You go, ah, need more adjectives. I need a quote. Can you get the reference for that quote? Show me where you got that quote.
So I can double check that I’ve actually got the quote. So there goes our reward and punishment, right? Like oof, in our faces. Learning about the ecosystem in freshwater right now.
I’m not interested in it. I’m not going down that way. Yes, it should be.
It’s good general knowledge, but I can just go to this little device in my hand and go, Hey Siri, I’m at a mangrove and I want to know what that plant is. I’m going to take a photo of it. I’m going to learn it.
I’m going to remember it because I’m standing here touching it. And it’s not in a textbook, but I just, the more technology we actually create the less reason I see for school.
Jane McFadden:
Well, I think that is a good place to end and I love it. And I’m going to be going down a rabbit hole on Facebook later today. Thank you very much for sharing. I apologize.
I might also look up all pairs, Sunshine Coast, see if I can get somebody to come in as a third person that could possibly work for me, but it does work for many homeschoolers.

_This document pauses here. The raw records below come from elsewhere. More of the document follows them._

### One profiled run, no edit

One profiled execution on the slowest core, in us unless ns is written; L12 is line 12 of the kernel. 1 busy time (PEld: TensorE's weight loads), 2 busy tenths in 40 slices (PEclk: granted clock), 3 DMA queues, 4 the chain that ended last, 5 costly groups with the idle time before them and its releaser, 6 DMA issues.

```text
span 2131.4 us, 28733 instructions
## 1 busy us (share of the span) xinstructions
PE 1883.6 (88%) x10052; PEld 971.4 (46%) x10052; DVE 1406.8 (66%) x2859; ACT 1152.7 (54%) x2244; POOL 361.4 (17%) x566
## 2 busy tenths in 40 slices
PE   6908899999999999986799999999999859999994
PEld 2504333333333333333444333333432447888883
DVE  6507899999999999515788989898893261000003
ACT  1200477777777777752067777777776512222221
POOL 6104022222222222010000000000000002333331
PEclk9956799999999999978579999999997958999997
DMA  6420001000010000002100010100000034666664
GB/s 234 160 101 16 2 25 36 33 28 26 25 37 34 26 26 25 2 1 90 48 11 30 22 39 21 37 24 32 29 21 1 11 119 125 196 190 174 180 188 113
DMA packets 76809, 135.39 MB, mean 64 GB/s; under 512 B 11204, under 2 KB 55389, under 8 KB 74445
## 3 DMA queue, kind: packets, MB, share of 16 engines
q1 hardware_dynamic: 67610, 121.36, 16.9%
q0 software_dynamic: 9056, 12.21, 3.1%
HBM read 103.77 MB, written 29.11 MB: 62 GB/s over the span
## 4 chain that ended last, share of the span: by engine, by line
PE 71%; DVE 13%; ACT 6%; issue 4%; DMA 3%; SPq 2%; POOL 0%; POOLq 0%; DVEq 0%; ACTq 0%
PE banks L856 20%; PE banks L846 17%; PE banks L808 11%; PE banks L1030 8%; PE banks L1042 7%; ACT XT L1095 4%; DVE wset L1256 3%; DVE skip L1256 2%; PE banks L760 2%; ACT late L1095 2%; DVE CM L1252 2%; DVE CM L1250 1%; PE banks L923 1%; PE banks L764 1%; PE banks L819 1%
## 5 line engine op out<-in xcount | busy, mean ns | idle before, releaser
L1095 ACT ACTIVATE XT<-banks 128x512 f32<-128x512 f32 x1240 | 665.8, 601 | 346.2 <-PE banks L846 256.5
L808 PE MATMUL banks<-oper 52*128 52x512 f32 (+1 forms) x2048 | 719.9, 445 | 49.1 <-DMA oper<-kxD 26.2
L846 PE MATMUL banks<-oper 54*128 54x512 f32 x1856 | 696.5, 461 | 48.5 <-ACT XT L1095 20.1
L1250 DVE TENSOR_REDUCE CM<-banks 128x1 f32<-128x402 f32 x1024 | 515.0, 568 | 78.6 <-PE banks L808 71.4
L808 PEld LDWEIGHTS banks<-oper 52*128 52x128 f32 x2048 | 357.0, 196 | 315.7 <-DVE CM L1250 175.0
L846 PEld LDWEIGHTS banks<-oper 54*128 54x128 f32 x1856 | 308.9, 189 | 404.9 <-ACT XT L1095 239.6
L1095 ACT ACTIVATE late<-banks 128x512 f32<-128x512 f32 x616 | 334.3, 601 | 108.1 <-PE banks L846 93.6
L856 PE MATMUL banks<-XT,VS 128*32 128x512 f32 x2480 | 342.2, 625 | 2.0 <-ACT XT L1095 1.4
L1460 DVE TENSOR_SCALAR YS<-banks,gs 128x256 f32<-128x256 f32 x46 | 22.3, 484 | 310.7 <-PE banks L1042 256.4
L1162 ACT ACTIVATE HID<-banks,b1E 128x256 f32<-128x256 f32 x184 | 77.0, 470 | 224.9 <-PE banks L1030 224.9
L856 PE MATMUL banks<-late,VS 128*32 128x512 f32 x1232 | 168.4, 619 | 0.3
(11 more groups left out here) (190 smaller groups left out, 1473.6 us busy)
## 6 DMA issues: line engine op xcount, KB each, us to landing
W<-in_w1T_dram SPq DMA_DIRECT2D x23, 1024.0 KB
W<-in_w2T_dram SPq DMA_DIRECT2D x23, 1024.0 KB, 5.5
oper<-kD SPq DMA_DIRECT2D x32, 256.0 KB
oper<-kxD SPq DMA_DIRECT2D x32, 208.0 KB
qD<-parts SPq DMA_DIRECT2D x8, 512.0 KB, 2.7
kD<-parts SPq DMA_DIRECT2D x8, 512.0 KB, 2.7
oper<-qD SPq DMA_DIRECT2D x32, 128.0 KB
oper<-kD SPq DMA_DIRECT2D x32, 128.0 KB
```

Yeah, that’s what I’m thinking because otherwise I think it would be too difficult just with the intensity that I have at home and just sustainability. But I think I could do it with a third person.
Thank you so much for your time, Nikki. I have lots of thoughts that I need to go away and think about, which is probably a recipe for disaster. But I kind of felt like there was going to be an end point for me at some point.

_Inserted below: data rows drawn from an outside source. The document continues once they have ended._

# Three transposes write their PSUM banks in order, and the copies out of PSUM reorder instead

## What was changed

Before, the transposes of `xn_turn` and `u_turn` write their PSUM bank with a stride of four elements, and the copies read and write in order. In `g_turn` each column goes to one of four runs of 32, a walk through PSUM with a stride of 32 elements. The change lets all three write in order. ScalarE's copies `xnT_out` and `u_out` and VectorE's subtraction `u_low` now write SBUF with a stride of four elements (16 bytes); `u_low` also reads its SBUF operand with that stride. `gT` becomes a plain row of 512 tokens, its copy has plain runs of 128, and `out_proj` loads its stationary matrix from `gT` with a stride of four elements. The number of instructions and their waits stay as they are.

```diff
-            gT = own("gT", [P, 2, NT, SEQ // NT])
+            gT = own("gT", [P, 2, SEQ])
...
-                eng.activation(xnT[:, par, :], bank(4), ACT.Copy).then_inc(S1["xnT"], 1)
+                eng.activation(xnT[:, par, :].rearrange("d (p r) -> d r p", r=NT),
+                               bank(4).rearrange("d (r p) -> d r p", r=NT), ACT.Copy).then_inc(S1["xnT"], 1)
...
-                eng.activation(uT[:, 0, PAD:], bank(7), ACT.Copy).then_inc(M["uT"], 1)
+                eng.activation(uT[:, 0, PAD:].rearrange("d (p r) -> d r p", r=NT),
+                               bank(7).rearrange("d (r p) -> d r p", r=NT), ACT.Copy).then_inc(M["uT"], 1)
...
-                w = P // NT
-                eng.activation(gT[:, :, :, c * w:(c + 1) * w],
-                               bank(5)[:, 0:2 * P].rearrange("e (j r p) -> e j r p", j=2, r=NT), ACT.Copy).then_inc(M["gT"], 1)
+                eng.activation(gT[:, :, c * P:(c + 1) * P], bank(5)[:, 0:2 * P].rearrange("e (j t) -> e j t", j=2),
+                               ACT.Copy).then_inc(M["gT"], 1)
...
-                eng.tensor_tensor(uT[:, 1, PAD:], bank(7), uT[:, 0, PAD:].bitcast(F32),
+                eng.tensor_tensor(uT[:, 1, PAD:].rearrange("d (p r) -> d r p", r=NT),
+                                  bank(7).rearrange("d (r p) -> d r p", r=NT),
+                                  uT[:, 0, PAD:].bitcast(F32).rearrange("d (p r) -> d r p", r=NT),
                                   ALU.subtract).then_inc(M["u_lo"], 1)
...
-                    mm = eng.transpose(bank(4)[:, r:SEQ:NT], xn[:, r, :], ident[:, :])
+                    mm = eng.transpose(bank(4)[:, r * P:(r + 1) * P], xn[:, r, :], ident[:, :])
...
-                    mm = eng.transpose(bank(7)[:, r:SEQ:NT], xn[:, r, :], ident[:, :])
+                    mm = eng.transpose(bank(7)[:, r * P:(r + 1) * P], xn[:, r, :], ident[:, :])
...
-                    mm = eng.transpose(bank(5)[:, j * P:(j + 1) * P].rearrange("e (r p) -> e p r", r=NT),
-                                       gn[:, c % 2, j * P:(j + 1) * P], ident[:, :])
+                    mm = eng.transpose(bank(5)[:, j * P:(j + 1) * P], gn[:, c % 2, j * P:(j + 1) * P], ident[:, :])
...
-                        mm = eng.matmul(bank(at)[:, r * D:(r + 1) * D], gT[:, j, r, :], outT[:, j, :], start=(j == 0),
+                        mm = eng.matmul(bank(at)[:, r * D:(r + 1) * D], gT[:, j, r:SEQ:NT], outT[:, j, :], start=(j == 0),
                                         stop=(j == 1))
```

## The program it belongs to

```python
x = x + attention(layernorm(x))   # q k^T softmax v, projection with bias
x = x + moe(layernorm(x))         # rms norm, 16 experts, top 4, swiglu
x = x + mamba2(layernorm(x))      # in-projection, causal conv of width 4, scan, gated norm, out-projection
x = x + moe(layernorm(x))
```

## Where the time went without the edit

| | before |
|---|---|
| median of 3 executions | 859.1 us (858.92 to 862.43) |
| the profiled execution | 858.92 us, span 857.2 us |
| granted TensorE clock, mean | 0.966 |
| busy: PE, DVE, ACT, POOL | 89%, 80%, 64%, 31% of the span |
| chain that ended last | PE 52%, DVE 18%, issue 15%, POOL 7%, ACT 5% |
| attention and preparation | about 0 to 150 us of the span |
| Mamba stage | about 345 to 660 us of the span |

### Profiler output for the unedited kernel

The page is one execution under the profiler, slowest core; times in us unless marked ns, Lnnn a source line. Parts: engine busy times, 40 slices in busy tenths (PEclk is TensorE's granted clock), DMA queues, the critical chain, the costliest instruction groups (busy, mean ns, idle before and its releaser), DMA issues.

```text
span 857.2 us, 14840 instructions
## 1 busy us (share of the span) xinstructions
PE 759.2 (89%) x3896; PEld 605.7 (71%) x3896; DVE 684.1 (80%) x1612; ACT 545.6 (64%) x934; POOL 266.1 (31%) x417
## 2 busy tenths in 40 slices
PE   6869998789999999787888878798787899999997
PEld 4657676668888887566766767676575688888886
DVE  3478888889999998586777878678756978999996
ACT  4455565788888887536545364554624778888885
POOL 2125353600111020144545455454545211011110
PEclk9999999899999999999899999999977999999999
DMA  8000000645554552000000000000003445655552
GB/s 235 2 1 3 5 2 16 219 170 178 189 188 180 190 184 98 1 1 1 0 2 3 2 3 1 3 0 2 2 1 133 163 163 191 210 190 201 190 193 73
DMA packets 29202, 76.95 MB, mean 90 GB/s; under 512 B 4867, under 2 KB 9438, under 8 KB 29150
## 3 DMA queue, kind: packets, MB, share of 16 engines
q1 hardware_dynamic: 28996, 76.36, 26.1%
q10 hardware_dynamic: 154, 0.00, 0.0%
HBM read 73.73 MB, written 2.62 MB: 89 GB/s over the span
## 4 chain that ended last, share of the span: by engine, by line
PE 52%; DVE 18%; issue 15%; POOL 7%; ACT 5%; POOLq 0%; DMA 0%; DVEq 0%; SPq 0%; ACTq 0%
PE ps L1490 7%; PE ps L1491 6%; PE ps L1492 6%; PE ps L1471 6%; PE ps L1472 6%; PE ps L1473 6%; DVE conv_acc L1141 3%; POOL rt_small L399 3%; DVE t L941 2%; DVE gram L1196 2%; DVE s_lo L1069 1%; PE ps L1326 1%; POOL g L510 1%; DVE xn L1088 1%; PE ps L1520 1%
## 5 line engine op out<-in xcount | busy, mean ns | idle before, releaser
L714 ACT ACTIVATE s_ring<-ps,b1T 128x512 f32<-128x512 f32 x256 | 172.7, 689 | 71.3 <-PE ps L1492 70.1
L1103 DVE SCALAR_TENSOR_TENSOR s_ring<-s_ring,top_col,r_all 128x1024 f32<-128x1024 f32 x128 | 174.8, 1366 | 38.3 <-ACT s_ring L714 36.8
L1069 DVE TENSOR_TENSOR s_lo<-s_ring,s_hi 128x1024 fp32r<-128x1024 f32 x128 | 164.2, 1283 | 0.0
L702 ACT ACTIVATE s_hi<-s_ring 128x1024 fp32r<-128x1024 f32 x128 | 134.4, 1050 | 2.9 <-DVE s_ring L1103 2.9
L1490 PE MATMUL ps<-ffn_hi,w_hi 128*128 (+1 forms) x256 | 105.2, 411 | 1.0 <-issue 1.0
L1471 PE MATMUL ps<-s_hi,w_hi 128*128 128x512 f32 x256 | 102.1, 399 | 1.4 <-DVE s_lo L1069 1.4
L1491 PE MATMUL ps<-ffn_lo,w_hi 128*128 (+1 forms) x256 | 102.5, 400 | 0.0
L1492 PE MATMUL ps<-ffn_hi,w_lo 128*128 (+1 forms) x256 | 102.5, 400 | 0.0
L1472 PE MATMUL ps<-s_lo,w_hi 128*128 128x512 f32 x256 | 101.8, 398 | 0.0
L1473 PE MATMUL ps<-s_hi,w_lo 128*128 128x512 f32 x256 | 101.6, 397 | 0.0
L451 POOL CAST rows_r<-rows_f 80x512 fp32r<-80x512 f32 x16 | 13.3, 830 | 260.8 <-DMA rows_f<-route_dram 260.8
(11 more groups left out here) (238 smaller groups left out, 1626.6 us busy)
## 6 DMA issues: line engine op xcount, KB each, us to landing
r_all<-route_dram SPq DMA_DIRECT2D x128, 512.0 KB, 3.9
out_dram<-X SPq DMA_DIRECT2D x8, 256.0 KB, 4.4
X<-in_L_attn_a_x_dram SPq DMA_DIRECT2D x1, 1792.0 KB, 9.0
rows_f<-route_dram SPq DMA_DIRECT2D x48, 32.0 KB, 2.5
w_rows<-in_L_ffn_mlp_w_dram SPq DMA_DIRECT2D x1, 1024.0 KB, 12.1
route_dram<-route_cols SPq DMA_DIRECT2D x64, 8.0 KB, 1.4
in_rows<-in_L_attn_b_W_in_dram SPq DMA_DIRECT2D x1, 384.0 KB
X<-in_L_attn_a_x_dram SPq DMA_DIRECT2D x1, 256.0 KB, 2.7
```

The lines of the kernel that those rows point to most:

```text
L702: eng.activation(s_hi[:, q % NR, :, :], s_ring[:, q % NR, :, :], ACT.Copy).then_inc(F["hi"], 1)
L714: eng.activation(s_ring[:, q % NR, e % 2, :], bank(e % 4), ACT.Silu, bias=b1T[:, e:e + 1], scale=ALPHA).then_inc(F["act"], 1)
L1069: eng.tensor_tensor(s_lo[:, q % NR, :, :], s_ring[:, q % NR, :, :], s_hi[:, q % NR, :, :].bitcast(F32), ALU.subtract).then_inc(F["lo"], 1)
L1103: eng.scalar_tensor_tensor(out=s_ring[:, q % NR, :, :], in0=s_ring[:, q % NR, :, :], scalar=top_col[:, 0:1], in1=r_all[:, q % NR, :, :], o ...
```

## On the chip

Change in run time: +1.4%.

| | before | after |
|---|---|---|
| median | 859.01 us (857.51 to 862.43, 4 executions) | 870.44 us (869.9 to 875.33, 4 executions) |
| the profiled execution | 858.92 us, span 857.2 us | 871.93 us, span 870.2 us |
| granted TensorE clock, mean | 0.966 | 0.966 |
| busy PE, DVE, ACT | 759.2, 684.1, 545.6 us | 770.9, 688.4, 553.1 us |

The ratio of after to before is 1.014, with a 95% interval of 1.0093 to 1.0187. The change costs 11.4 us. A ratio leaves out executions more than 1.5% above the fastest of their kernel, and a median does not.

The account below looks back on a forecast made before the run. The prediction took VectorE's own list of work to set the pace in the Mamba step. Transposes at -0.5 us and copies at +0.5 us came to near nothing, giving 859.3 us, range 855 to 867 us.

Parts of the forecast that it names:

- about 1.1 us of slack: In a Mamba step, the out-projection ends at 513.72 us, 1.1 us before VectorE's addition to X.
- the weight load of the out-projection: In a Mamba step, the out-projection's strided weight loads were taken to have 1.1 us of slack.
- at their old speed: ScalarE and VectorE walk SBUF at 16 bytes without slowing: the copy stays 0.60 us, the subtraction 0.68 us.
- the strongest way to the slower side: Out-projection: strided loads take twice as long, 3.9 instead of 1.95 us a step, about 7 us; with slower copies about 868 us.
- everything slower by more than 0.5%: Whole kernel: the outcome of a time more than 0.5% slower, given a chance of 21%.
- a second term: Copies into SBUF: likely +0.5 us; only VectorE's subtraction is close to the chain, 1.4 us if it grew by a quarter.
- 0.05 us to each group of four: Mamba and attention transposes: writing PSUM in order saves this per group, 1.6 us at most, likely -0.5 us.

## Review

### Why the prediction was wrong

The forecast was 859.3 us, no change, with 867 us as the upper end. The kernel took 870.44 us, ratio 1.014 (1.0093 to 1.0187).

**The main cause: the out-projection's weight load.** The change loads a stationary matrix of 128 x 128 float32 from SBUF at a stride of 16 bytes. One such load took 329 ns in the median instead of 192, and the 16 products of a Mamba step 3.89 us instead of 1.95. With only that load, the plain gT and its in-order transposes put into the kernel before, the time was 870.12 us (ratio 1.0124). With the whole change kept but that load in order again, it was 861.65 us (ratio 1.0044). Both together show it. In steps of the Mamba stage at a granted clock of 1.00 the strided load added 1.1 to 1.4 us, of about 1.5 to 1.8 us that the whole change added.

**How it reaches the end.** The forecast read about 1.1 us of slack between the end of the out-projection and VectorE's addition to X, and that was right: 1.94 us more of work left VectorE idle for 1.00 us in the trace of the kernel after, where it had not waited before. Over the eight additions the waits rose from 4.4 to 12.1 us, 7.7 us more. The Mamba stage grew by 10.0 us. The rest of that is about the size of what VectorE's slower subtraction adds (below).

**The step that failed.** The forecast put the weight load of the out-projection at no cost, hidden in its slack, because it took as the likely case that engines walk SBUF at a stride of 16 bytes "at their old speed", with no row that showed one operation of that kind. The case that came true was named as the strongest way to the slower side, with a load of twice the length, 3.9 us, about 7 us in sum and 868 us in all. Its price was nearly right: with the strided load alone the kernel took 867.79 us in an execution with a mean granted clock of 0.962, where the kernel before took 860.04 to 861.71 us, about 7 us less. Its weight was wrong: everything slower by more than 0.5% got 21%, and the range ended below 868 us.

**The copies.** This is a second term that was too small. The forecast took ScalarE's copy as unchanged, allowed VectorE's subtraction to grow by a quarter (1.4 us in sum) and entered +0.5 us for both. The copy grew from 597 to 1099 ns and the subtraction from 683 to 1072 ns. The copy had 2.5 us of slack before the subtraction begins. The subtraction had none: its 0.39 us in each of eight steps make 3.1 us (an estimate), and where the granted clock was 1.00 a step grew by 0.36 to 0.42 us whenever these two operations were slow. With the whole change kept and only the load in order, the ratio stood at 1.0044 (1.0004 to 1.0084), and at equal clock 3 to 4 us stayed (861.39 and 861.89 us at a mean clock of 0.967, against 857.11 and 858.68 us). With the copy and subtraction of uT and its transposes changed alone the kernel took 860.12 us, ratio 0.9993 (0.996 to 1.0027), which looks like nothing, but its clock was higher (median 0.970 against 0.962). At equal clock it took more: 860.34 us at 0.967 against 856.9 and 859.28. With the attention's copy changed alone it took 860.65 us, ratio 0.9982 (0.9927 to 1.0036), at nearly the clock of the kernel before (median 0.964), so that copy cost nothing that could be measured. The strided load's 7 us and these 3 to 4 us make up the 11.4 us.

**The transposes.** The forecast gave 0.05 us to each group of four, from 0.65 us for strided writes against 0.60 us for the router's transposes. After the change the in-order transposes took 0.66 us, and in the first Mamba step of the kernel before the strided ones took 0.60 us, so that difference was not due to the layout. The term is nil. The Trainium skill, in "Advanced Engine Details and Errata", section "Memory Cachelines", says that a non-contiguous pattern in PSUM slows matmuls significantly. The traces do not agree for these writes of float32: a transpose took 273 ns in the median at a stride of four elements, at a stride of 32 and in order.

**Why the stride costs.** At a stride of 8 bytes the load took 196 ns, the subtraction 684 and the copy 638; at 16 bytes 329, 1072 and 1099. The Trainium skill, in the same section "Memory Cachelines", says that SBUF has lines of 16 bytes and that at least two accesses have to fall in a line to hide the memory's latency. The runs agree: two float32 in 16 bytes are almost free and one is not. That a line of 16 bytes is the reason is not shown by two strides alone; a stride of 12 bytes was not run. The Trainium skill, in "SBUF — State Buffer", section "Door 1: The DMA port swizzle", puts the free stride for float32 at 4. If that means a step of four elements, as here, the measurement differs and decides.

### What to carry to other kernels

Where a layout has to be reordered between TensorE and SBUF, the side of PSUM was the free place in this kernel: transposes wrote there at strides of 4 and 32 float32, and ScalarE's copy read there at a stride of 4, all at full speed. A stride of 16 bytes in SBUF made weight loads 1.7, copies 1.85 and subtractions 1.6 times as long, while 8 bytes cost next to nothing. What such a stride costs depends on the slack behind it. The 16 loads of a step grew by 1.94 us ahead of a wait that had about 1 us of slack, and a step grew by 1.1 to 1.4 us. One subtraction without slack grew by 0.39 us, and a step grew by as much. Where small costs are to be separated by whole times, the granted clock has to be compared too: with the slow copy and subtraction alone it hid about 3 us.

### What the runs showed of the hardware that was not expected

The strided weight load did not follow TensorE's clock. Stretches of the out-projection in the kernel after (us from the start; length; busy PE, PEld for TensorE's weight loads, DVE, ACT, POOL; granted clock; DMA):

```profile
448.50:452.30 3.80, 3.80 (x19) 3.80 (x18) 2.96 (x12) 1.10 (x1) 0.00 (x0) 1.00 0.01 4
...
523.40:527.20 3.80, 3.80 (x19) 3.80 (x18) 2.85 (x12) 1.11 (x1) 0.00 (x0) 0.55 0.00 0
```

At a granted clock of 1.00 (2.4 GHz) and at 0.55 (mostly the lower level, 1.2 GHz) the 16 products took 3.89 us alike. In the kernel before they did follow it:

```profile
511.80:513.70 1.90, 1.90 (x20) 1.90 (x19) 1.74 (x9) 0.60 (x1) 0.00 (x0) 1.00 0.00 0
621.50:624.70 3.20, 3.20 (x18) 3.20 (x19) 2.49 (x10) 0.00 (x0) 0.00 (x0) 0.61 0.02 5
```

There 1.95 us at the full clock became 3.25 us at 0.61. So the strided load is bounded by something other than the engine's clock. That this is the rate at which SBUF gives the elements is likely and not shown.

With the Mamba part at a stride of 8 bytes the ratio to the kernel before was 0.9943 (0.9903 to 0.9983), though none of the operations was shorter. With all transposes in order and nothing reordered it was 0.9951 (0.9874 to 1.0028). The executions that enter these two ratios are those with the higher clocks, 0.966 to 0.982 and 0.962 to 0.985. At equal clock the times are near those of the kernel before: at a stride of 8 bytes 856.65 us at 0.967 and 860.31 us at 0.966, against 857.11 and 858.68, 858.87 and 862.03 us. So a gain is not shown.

And I’m not sure when that end point will be, but I don’t think it will be at year 12. I think it’s going to be more like the next few years are going to be quite difficult, particularly because I’ve got a little girl first up and I think they maybe are a bit more aware of their struggles and the dynamics and girls and that’s all coming soon
Nikki Farrell:
We could all skip year nine. I think that’d be great for most people.
Jane McFadden:
Well, I skip grade nine and look how great I am. Honestly, I wish we all could.
Nikki Farrell:
Year nine is awful. As a high school teacher, we all, you know, please, can I not teach year nine? That’d be amazing because we need, in Montessori schools, they nearly double the support through those years because we need it. Our brains have literally imploded and are rewiring. We’ve hit puberty. Our emotions are all over the place. Our hormones are, we need more support during those years.
Again, budget, money, we could do this. We can, we can do this. We can make our schools more accommodating to everybody, but we need the money and we won’t get that without parent power.
Jane McFadden:
And look, we don’t, because we put the year nine kids back in with the other kids, which can make it a really toxic environment, and then we just leave them to it and force them to go. But anyway, I have my own personal problems with grade nine and 10, and I don’t recommend anyone does them, but in the normal schooling, anyway, thank you so much for your time, Nikki. This has been great.
If you’ve loved this, then of course, get on, share it, like it. We’ve got a Facebook community and I personally answer all of the questions for the moment. I might regret saying that at some point and I might have to outsource to AI possibly.
But for the moment, if you have any questions, jump in and I am in there personally. Thank you so much for your time, Nikki.
Nikki Farrell:
My absolute pleasure. It’s been a joy. I’m pretty sure we’re related. I felt very seen. So thank you for your support and for being so patient as well.